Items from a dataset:

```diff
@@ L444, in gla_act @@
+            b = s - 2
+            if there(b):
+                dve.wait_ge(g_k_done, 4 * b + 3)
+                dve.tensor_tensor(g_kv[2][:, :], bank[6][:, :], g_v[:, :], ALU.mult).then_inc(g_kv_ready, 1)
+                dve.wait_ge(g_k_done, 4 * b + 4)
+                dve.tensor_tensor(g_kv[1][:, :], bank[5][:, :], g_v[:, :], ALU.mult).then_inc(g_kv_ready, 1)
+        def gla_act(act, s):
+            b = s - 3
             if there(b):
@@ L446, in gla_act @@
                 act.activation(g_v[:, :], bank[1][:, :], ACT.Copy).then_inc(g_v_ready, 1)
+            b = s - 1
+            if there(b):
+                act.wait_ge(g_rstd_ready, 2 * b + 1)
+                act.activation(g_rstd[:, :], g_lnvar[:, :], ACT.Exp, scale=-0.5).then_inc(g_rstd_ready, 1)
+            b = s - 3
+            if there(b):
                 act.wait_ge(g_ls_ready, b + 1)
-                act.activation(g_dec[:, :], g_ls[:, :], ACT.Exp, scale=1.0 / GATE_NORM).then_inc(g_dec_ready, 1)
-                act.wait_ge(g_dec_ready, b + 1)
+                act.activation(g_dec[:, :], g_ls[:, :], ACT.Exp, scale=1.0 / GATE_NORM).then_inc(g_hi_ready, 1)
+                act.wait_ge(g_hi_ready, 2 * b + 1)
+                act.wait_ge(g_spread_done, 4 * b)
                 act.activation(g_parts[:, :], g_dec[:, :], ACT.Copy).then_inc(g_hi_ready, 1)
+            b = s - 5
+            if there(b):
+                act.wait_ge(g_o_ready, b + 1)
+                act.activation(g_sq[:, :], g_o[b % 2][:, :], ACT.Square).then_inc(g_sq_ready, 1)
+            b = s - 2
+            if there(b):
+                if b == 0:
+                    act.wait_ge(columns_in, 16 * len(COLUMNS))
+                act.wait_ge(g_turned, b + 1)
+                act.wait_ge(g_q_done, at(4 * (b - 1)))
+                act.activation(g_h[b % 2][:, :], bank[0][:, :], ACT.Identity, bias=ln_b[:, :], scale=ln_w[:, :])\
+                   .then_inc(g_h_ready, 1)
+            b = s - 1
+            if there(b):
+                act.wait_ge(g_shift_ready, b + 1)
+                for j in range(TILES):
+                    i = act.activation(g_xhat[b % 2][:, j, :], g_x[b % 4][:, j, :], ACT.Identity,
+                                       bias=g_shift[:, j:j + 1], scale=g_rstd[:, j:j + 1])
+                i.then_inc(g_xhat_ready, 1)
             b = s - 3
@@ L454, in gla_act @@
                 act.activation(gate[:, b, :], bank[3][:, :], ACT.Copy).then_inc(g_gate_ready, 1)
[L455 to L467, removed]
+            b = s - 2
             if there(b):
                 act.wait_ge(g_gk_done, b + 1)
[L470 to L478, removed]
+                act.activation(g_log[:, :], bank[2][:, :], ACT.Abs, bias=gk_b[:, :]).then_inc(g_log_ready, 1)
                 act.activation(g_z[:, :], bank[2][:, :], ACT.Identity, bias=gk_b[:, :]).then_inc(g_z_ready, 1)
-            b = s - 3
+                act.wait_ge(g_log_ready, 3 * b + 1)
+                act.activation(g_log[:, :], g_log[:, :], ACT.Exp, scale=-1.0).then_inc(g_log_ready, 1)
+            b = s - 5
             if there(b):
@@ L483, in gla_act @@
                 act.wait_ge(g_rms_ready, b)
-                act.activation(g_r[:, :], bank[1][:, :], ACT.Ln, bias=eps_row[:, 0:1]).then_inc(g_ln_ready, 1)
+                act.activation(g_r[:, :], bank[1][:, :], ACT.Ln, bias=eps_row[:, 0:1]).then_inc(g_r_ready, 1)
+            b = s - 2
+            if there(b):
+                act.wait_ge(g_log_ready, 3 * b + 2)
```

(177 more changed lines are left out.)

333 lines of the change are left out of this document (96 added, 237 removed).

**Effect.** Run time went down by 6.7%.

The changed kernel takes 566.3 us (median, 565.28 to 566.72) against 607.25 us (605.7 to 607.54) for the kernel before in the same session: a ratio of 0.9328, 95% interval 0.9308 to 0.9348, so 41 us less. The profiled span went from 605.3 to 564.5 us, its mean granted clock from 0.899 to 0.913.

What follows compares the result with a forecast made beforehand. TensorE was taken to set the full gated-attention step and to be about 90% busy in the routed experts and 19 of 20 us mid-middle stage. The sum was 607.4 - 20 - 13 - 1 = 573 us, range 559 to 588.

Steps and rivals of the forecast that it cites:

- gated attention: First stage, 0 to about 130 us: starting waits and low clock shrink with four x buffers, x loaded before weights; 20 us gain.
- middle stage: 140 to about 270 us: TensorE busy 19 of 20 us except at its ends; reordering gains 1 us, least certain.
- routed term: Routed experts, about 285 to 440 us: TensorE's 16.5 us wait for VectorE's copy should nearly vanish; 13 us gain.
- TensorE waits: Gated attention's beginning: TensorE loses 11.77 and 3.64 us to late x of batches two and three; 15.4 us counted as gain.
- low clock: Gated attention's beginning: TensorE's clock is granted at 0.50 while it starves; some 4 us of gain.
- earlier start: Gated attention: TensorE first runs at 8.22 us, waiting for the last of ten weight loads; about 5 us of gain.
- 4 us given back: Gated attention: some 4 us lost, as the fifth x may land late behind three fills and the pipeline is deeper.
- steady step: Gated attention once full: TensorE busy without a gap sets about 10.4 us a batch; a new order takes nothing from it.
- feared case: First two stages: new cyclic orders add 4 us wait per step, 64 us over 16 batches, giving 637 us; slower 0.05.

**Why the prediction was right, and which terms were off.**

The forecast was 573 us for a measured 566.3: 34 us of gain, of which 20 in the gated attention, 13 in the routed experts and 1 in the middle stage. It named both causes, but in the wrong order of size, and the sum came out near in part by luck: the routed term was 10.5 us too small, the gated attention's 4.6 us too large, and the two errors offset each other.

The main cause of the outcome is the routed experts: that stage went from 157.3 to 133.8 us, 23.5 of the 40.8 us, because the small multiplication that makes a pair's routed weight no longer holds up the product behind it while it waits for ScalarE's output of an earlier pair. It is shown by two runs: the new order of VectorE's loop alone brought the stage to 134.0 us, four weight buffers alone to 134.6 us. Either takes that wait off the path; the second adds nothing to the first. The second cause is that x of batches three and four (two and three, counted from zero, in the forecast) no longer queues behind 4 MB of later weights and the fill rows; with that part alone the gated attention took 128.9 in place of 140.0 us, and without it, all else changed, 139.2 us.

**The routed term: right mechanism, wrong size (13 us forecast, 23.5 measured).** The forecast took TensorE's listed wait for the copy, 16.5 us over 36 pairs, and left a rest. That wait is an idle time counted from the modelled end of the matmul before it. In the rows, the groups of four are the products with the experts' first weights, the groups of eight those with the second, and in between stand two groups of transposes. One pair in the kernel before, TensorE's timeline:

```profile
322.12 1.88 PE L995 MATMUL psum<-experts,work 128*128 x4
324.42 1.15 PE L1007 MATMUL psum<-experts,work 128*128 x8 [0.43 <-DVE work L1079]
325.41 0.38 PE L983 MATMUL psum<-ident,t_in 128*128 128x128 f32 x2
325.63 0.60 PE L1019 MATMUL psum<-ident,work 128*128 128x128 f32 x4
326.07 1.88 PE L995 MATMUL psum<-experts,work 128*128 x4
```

Your instructions =
Within the entries, determine the count of lines containing the string "took" and output it alone.

Solved exercise =
2